▸ WHAT THE TASK ASKS
Produce an exact copy of all the records.

▸ SOURCE RECORDS
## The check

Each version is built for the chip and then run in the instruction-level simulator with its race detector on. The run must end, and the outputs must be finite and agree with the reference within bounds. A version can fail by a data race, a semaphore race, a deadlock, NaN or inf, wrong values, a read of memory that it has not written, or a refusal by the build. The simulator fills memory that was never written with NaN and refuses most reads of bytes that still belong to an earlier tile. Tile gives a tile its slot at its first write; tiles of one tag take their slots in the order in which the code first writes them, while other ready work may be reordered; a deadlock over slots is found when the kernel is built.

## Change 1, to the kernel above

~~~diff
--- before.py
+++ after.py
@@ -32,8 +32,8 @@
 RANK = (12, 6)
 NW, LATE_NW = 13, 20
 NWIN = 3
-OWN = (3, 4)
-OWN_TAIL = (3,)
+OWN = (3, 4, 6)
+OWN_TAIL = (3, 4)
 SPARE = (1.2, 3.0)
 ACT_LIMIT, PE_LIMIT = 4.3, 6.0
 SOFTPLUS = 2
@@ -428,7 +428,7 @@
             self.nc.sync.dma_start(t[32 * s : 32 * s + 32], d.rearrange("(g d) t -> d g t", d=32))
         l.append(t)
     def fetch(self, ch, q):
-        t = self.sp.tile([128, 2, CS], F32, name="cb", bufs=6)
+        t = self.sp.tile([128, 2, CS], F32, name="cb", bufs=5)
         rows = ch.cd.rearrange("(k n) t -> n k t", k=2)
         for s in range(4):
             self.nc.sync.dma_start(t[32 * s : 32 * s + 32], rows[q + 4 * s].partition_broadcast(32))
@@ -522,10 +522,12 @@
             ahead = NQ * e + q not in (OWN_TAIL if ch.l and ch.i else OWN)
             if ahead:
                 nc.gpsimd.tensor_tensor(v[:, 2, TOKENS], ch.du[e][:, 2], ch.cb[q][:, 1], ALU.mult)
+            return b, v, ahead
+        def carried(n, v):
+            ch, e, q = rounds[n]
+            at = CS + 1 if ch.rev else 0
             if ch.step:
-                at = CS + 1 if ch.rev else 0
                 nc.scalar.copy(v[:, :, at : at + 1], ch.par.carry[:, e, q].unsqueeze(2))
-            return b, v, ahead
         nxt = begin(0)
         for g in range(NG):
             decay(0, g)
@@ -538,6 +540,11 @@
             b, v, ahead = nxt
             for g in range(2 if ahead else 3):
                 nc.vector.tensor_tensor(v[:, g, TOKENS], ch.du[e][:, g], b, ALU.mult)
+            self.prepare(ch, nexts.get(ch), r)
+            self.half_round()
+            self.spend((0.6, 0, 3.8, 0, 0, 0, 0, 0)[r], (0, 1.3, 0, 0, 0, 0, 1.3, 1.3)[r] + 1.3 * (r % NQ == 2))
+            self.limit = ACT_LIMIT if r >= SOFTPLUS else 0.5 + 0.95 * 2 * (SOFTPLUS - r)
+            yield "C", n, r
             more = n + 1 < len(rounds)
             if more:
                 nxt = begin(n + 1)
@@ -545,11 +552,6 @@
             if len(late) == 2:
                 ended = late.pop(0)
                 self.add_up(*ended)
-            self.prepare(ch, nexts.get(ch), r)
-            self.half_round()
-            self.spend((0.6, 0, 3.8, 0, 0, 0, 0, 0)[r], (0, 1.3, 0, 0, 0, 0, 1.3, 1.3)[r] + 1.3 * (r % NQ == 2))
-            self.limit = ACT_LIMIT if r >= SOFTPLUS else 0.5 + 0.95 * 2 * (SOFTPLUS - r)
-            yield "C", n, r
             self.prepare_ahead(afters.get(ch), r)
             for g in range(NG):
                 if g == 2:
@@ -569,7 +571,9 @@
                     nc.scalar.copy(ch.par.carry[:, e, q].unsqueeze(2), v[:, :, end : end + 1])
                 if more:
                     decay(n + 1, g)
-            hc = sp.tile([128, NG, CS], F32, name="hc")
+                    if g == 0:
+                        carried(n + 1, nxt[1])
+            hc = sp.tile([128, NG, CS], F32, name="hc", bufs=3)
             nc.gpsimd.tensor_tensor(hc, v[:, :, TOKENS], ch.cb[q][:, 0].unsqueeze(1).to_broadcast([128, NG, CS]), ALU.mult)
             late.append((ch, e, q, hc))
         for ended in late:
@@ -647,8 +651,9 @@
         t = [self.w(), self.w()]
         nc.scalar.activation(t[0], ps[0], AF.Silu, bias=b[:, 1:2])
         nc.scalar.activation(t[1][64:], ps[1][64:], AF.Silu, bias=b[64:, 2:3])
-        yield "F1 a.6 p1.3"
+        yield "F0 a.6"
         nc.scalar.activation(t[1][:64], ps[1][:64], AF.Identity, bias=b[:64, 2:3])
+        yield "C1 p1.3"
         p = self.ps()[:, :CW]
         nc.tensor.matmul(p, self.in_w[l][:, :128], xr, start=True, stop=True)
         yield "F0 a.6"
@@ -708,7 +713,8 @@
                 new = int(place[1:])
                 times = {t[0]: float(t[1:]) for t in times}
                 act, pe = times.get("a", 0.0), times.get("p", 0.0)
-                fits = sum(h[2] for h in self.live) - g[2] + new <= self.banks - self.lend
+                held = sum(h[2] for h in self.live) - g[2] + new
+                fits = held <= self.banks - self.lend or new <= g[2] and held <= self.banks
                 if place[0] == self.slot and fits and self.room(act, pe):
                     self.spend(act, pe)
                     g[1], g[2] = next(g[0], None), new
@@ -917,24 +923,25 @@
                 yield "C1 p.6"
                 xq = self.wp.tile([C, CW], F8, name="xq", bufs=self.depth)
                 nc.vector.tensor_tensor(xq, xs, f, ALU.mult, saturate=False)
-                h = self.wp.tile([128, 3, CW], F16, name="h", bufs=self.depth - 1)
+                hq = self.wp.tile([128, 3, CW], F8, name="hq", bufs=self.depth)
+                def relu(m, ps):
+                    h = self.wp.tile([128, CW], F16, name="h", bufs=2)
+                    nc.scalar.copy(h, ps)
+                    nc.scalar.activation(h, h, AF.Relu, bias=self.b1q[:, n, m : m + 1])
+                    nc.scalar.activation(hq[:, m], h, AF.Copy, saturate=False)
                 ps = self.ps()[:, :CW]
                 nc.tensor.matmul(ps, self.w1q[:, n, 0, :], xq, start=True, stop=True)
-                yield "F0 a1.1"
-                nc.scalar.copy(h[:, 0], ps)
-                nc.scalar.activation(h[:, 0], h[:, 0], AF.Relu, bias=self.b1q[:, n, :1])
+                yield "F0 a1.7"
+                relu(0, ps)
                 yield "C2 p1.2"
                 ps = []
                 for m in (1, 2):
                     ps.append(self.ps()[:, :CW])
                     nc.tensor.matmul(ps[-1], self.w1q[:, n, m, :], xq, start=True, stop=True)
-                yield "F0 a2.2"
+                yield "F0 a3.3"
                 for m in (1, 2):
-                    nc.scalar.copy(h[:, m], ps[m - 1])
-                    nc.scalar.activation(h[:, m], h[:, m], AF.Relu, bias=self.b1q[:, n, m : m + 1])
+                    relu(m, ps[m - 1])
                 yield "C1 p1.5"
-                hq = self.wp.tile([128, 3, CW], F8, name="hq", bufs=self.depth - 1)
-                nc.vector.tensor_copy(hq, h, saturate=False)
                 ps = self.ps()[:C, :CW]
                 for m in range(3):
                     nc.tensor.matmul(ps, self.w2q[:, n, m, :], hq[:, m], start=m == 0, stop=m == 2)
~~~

▸ RESULT
## The check

Each version is built for the chip and then run in the instruction-level simulator with its race detector on. The run must end, and the outputs must be finite and agree with the reference within bounds. A version can fail by a data race, a semaphore race, a deadlock, NaN or inf, wrong values, a read of memory that it has not written, or a refusal by the build. The simulator fills memory that was never written with NaN and refuses most reads of bytes that still belong to an earlier tile. Tile gives a tile its slot at its first write; tiles of one tag take their slots in the order in which the code first writes them, while other ready work may be reordered; a deadlock over slots is found when the kernel is built.

## Change 1, to the kernel above

~~~diff
--- before.py
+++ after.py
@@ -32,8 +32,8 @@
 RANK = (12, 6)
 NW, LATE_NW = 13, 20
 NWIN = 3
-OWN = (3, 4)
-OWN_TAIL = (3,)
+OWN = (3, 4, 6)
+OWN_TAIL = (3, 4)
 SPARE = (1.2, 3.0)
 ACT_LIMIT, PE_LIMIT = 4.3, 6.0
 SOFTPLUS = 2
@@ -428,7 +428,7 @@
             self.nc.sync.dma_start(t[32 * s : 32 * s + 32], d.rearrange("(g d) t -> d g t", d=32))
         l.append(t)
     def fetch(self, ch, q):
-        t = self.sp.tile([128, 2, CS], F32, name="cb", bufs=6)
+        t = self.sp.tile([128, 2, CS], F32, name="cb", bufs=5)
         rows = ch.cd.rearrange("(k n) t -> n k t", k=2)
         for s in range(4):
             self.nc.sync.dma_start(t[32 * s : 32 * s + 32], rows[q + 4 * s].partition_broadcast(32))
@@ -522,10 +522,12 @@
             ahead = NQ * e + q not in (OWN_TAIL if ch.l and ch.i else OWN)
             if ahead:
                 nc.gpsimd.tensor_tensor(v[:, 2, TOKENS], ch.du[e][:, 2], ch.cb[q][:, 1], ALU.mult)
+            return b, v, ahead
+        def carried(n, v):
+            ch, e, q = rounds[n]
+            at = CS + 1 if ch.rev else 0
             if ch.step:
-                at = CS + 1 if ch.rev else 0
                 nc.scalar.copy(v[:, :, at : at + 1], ch.par.carry[:, e, q].unsqueeze(2))
-            return b, v, ahead
         nxt = begin(0)
         for g in range(NG):
             decay(0, g)
@@ -538,6 +540,11 @@
             b, v, ahead = nxt
             for g in range(2 if ahead else 3):
                 nc.vector.tensor_tensor(v[:, g, TOKENS], ch.du[e][:, g], b, ALU.mult)
+            self.prepare(ch, nexts.get(ch), r)
+            self.half_round()
+            self.spend((0.6, 0, 3.8, 0, 0, 0, 0, 0)[r], (0, 1.3, 0, 0, 0, 0, 1.3, 1.3)[r] + 1.3 * (r % NQ == 2))
+            self.limit = ACT_LIMIT if r >= SOFTPLUS else 0.5 + 0.95 * 2 * (SOFTPLUS - r)
+            yield "C", n, r
             more = n + 1 < len(rounds)
             if more:
                 nxt = begin(n + 1)
@@ -545,11 +552,6 @@
             if len(late) == 2:
                 ended = late.pop(0)
                 self.add_up(*ended)
-            self.prepare(ch, nexts.get(ch), r)
-            self.half_round()
-            self.spend((0.6, 0, 3.8, 0, 0, 0, 0, 0)[r], (0, 1.3, 0, 0, 0, 0, 1.3, 1.3)[r] + 1.3 * (r % NQ == 2))
-            self.limit = ACT_LIMIT if r >= SOFTPLUS else 0.5 + 0.95 * 2 * (SOFTPLUS - r)
-            yield "C", n, r
             self.prepare_ahead(afters.get(ch), r)
             for g in range(NG):
                 if g == 2:
@@ -569,7 +571,9 @@
                     nc.scalar.copy(ch.par.carry[:, e, q].unsqueeze(2), v[:, :, end : end + 1])
                 if more:
                     decay(n + 1, g)
-            hc = sp.tile([128, NG, CS], F32, name="hc")
+                    if g == 0:
+                        carried(n + 1, nxt[1])
+            hc = sp.tile([128, NG, CS], F32, name="hc", bufs=3)
             nc.gpsimd.tensor_tensor(hc, v[:, :, TOKENS], ch.cb[q][:, 0].unsqueeze(1).to_broadcast([128, NG, CS]), ALU.mult)
             late.append((ch, e, q, hc))
         for ended in late:
@@ -647,8 +651,9 @@
         t = [self.w(), self.w()]
         nc.scalar.activation(t[0], ps[0], AF.Silu, bias=b[:, 1:2])
         nc.scalar.activation(t[1][64:], ps[1][64:], AF.Silu, bias=b[64:, 2:3])
-        yield "F1 a.6 p1.3"
+        yield "F0 a.6"
         nc.scalar.activation(t[1][:64], ps[1][:64], AF.Identity, bias=b[:64, 2:3])
+        yield "C1 p1.3"
         p = self.ps()[:, :CW]
         nc.tensor.matmul(p, self.in_w[l][:, :128], xr, start=True, stop=True)
         yield "F0 a.6"
@@ -708,7 +713,8 @@
                 new = int(place[1:])
                 times = {t[0]: float(t[1:]) for t in times}
                 act, pe = times.get("a", 0.0), times.get("p", 0.0)
-                fits = sum(h[2] for h in self.live) - g[2] + new <= self.banks - self.lend
+                held = sum(h[2] for h in self.live) - g[2] + new
+                fits = held <= self.banks - self.lend or new <= g[2] and held <= self.banks
                 if place[0] == self.slot and fits and self.room(act, pe):
                     self.spend(act, pe)
                     g[1], g[2] = next(g[0], None), new
@@ -917,24 +923,25 @@
                 yield "C1 p.6"
                 xq = self.wp.tile([C, CW], F8, name="xq", bufs=self.depth)
                 nc.vector.tensor_tensor(xq, xs, f, ALU.mult, saturate=False)
-                h = self.wp.tile([128, 3, CW], F16, name="h", bufs=self.depth - 1)
+                hq = self.wp.tile([128, 3, CW], F8, name="hq", bufs=self.depth)
+                def relu(m, ps):
+                    h = self.wp.tile([128, CW], F16, name="h", bufs=2)
+                    nc.scalar.copy(h, ps)
+                    nc.scalar.activation(h, h, AF.Relu, bias=self.b1q[:, n, m : m + 1])
+                    nc.scalar.activation(hq[:, m], h, AF.Copy, saturate=False)
                 ps = self.ps()[:, :CW]
                 nc.tensor.matmul(ps, self.w1q[:, n, 0, :], xq, start=True, stop=True)
-                yield "F0 a1.1"
-                nc.scalar.copy(h[:, 0], ps)
-                nc.scalar.activation(h[:, 0], h[:, 0], AF.Relu, bias=self.b1q[:, n, :1])
+                yield "F0 a1.7"
+                relu(0, ps)
                 yield "C2 p1.2"
                 ps = []
                 for m in (1, 2):
                     ps.append(self.ps()[:, :CW])
                     nc.tensor.matmul(ps[-1], self.w1q[:, n, m, :], xq, start=True, stop=True)
-                yield "F0 a2.2"
+                yield "F0 a3.3"
                 for m in (1, 2):
-                    nc.scalar.copy(h[:, m], ps[m - 1])
-                    nc.scalar.activation(h[:, m], h[:, m], AF.Relu, bias=self.b1q[:, n, m : m + 1])
+                    relu(m, ps[m - 1])
                 yield "C1 p1.5"
-                hq = self.wp.tile([128, 3, CW], F8, name="hq", bufs=self.depth - 1)
-                nc.vector.tensor_copy(hq, h, saturate=False)
                 ps = self.ps()[:C, :CW]
                 for m in range(3):
                     nc.tensor.matmul(ps, self.w2q[:, n, m, :], hq[:, m], start=m == 0, stop=m == 2)
~~~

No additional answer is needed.